The door clicked shut behind her mother. Olive lay very still, wide-awake, listening to her mother’s footsteps fade away down the hall. Then she swung her legs carefully out of bed, making the bedspread rustle as little as possible.
Olive peeped out the door and looked down the hallway in both directions. Her parents were closed inside their bedroom. The hall lamp sent a soft glow over the thick carpet and made the polished wood along the walls glint like brass. She tiptoed out and stood in front of the painting. The row of houses cowered on their twilit street. Olive grabbed the frame. She pulled and pulled and pulled, but the painting wouldn’t move. It felt almost like the painting was part of the wall itself.
Olive walked quietly along the hall toward the stairs, looking carefully at the other paintings. They seemed even stranger in the dim light than they had earlier in the day.
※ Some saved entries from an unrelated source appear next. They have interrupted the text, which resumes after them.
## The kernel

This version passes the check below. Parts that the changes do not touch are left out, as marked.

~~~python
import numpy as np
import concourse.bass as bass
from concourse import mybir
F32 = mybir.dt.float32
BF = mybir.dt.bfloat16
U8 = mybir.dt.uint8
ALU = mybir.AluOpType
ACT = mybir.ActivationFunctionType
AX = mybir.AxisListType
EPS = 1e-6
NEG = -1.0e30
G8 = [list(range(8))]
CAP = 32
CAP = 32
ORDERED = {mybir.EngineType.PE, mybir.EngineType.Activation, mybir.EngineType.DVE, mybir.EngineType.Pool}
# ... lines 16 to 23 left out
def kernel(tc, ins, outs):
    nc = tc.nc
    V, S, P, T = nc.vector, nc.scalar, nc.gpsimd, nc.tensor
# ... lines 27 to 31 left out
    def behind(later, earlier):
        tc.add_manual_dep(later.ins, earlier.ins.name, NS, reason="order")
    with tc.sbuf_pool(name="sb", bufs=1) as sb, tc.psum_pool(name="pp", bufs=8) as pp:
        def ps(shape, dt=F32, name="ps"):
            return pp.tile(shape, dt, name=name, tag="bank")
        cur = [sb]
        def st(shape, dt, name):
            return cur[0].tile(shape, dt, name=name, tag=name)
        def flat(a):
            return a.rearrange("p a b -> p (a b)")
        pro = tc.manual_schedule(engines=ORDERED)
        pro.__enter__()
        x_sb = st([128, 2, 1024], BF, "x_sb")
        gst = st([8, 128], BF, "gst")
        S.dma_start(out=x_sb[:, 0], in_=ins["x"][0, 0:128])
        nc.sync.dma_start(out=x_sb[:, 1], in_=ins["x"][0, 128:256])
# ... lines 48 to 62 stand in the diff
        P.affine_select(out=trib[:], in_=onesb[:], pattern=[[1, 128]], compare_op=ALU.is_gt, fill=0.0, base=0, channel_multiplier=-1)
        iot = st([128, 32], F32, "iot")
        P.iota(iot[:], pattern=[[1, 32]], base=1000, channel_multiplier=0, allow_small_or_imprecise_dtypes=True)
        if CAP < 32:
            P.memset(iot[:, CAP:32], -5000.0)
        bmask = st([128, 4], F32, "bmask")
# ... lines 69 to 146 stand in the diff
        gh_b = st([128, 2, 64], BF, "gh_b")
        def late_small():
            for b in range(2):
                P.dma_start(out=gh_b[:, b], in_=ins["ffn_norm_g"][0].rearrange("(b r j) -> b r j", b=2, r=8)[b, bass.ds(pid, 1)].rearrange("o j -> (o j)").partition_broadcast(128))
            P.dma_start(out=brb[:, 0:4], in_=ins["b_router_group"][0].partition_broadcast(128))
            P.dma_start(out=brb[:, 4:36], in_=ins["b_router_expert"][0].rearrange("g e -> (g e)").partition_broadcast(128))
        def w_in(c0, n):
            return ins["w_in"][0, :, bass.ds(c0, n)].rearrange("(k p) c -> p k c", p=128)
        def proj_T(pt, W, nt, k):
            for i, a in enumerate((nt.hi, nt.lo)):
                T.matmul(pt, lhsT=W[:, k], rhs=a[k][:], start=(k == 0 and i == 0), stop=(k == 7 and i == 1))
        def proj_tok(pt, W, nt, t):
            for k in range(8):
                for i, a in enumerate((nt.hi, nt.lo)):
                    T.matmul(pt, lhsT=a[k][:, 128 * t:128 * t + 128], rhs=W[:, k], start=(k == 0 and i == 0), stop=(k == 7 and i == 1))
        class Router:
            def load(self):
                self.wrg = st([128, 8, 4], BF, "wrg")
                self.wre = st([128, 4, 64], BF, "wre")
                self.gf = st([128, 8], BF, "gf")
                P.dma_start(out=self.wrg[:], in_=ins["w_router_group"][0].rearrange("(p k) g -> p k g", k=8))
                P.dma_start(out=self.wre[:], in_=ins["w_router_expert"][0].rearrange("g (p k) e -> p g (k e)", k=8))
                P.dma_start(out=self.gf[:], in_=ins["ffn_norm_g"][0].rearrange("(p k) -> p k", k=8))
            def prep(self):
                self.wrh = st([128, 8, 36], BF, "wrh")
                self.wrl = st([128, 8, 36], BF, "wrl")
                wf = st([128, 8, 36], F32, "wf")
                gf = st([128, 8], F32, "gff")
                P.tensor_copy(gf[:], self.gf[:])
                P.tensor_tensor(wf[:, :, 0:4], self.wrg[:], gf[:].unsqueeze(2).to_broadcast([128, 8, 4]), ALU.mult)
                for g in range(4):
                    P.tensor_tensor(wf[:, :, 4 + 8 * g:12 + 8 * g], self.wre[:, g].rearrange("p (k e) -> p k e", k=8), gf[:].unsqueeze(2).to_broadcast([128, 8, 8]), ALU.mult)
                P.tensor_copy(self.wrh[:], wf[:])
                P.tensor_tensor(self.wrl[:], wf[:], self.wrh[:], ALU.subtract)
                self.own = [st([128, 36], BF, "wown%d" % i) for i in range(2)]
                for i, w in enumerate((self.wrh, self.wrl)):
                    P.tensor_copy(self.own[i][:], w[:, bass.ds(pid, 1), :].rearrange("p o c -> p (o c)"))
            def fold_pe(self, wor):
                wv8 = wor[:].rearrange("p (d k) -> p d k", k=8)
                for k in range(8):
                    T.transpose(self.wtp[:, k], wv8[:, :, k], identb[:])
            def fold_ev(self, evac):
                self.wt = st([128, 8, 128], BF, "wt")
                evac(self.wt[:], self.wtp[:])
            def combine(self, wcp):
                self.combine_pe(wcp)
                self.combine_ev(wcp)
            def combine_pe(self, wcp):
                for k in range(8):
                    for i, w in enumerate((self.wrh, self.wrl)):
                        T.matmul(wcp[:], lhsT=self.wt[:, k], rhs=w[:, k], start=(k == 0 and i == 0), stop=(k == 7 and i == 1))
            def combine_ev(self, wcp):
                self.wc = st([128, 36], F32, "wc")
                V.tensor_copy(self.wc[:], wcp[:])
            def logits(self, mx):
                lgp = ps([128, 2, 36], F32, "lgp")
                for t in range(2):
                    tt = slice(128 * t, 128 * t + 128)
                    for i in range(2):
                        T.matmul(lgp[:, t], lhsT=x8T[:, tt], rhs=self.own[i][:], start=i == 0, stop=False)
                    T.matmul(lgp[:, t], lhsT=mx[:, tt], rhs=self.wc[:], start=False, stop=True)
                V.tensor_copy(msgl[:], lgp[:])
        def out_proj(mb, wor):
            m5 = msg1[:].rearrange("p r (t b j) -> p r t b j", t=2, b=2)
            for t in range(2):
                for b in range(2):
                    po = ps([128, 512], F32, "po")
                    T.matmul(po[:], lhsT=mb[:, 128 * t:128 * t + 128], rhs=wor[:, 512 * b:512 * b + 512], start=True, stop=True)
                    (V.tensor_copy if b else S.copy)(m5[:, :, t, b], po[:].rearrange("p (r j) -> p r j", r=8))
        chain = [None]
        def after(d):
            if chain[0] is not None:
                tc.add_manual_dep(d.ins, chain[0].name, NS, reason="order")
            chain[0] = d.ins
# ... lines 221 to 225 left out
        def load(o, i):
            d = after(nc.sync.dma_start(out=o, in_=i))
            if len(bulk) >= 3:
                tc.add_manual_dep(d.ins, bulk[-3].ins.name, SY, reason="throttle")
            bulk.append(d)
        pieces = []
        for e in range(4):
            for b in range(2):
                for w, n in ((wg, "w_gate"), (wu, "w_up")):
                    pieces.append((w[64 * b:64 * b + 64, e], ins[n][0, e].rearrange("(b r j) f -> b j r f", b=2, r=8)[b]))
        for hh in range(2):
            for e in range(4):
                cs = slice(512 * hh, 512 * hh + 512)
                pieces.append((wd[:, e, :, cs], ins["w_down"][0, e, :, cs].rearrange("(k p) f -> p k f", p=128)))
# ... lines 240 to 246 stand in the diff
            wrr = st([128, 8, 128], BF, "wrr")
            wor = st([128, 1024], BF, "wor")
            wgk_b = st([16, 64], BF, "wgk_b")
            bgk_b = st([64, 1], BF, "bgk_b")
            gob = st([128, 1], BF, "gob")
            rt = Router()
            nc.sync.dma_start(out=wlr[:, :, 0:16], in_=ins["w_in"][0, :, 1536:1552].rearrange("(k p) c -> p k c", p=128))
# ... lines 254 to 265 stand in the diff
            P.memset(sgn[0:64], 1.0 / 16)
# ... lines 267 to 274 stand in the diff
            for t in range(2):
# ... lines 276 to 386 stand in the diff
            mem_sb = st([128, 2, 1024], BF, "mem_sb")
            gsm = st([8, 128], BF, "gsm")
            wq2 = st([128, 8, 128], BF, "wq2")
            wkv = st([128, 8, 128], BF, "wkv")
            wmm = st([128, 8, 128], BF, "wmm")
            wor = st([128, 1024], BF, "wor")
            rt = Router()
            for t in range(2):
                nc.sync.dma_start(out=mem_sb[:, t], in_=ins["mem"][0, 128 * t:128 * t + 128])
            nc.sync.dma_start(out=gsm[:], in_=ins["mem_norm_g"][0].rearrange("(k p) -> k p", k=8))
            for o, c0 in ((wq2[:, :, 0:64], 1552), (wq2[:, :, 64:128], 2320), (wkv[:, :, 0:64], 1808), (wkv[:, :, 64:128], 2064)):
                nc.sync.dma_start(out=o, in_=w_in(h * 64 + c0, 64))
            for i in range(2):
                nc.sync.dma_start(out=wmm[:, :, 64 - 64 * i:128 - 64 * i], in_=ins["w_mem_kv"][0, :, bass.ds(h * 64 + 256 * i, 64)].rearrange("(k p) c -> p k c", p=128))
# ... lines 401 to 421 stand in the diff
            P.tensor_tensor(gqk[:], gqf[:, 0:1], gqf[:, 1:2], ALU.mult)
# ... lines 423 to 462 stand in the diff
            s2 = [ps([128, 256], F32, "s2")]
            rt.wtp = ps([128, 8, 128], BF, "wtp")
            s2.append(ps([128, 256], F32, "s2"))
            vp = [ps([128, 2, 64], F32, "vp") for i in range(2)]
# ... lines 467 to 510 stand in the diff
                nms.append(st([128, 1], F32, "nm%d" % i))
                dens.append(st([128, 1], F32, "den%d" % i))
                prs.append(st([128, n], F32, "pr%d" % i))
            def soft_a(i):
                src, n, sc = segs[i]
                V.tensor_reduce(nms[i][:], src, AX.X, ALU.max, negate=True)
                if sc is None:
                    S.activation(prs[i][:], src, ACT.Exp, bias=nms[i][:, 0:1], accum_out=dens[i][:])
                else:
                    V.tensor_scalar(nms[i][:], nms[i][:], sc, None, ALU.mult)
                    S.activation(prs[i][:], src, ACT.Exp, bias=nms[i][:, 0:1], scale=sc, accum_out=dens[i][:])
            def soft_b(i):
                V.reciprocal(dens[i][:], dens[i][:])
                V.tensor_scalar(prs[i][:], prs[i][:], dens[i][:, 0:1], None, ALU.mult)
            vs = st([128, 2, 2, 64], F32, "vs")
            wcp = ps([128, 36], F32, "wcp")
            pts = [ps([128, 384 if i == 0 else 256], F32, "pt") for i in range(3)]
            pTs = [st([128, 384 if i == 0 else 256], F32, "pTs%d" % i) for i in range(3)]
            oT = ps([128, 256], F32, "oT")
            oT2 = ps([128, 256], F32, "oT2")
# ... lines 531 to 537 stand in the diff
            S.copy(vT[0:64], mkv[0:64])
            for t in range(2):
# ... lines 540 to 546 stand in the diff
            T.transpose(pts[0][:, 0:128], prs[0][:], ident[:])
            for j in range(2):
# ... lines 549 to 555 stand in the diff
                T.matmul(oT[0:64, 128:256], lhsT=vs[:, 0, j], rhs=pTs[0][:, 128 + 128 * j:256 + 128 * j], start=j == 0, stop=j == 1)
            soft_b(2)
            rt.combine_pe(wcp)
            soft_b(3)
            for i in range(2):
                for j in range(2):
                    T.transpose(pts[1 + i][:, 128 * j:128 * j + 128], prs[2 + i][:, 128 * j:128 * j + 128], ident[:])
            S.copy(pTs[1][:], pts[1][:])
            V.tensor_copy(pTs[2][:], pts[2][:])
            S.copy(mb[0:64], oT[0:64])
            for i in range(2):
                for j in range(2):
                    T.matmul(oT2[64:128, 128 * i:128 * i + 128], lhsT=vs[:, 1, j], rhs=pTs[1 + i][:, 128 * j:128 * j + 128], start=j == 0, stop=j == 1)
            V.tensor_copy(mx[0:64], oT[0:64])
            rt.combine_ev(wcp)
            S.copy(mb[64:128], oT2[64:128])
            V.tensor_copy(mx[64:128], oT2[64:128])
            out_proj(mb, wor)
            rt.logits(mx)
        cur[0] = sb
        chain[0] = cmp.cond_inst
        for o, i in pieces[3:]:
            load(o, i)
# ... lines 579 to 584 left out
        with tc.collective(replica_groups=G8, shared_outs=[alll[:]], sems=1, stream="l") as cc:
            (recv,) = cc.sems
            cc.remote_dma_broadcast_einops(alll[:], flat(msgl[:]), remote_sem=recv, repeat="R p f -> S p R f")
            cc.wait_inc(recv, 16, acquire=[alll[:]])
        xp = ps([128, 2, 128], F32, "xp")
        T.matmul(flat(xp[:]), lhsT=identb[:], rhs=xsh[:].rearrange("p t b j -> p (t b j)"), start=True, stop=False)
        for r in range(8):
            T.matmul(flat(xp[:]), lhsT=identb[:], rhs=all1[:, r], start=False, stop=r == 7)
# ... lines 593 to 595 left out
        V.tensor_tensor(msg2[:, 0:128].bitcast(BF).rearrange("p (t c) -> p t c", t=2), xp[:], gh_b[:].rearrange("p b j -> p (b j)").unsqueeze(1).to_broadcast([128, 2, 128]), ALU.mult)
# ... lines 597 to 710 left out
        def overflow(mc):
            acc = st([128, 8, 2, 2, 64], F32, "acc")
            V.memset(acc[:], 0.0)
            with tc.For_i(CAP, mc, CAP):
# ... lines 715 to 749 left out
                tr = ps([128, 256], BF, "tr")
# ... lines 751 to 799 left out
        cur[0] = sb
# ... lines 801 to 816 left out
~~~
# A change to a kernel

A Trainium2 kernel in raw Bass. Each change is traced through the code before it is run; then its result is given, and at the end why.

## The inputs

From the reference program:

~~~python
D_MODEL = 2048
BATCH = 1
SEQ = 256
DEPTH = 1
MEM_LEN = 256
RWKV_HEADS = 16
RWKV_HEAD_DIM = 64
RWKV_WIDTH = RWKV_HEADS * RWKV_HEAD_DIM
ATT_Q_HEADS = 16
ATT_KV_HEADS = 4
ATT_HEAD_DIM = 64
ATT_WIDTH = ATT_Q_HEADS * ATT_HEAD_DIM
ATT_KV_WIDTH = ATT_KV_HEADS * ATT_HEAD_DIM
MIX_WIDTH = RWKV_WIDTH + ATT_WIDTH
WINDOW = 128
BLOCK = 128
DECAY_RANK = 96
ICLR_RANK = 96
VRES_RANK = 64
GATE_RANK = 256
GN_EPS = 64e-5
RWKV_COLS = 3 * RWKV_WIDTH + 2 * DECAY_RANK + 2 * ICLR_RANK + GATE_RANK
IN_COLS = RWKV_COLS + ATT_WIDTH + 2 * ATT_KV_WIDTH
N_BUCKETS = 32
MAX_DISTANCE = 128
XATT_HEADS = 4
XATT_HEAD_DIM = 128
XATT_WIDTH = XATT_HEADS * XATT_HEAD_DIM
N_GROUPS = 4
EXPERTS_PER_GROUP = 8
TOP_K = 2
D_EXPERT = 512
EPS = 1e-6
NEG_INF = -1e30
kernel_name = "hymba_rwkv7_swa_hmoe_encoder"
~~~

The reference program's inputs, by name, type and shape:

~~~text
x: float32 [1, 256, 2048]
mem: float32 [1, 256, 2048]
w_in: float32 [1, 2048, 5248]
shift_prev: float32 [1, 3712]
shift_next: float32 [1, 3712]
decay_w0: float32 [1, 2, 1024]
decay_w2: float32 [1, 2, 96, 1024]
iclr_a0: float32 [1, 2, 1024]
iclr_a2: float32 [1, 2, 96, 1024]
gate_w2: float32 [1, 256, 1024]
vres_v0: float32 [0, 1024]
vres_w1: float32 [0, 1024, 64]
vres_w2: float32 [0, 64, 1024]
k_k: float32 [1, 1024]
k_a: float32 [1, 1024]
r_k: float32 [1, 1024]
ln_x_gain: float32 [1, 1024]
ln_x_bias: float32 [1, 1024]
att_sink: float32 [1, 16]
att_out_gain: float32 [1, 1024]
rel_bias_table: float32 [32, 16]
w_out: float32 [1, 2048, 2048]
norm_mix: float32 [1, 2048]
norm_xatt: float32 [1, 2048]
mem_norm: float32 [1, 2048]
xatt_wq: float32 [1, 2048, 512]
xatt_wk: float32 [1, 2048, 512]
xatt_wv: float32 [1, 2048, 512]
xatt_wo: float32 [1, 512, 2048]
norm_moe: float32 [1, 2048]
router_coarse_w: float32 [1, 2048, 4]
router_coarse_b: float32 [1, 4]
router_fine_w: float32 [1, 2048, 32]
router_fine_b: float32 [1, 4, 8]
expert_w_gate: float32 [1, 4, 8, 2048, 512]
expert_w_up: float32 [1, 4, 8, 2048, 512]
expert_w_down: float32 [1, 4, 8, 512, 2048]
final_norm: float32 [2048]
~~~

One showed a big bowl of fruit, but they were fruits Olive had never seen in any grocery store. They were funnily shaped and strangely colored, and a few of them were sliced open to show bright pink or green centers with glistening seeds. Another painting depicted a rocky, treeless hill and a crumbling stone church, far away in the background. She hadn’t noticed it before, but when she squinted and leaned very close, Olive thought that she could make out the bumps and crosses of distant gravestones.
Just to check, she yanked on the frame of each painting. None of them budged. She was just reaching the head of the stairs when something to the left caught her eye. In the big painting of the moonlight and the forest, something had changed.
At first Olive thought that the light looked different, as if the painted moon itself had moved. But no—the moon hung just where it had before, behind the leafless trees. It was something about the shadows. Olive moved closer, watching. The shadows suddenly rippled and bent, and within the shadows, a pale splotch darted out of the undergrowth. Olive froze, staring at the white path. She blinked, rubbed her eyelids with her fingertips, and looked again. Yes—there it was. Something was moving inside the painting, a tiny white shape flitting between the silhouettes of the wiry trees. Olive held perfectly still. She didn’t even breathe. The tiny white shape made one more quick plunge toward the path, then dove back into the thorny black forest. And then the painting, too, was perfectly still.
Olive bolted back to her bedroom, jumped into the bed, and yanked the covers over her face. Then she lay as still as she could and listened. The house’s creaks and groans were almost covered by the thumps of her own heart. But not quite.
In every place that Olive’s family had lived, there had been other people nearby. On the other side of the apartment walls, neighbors moved around in their matching sets of rooms, talking, eating, going about their own lives. Even if Olive couldn’t hear them, even if she had rarely spoken to them, she knew they were there. Here, it was just Olive and her parents . . . and whatever it was that flitted through the shadows on that painted forest path.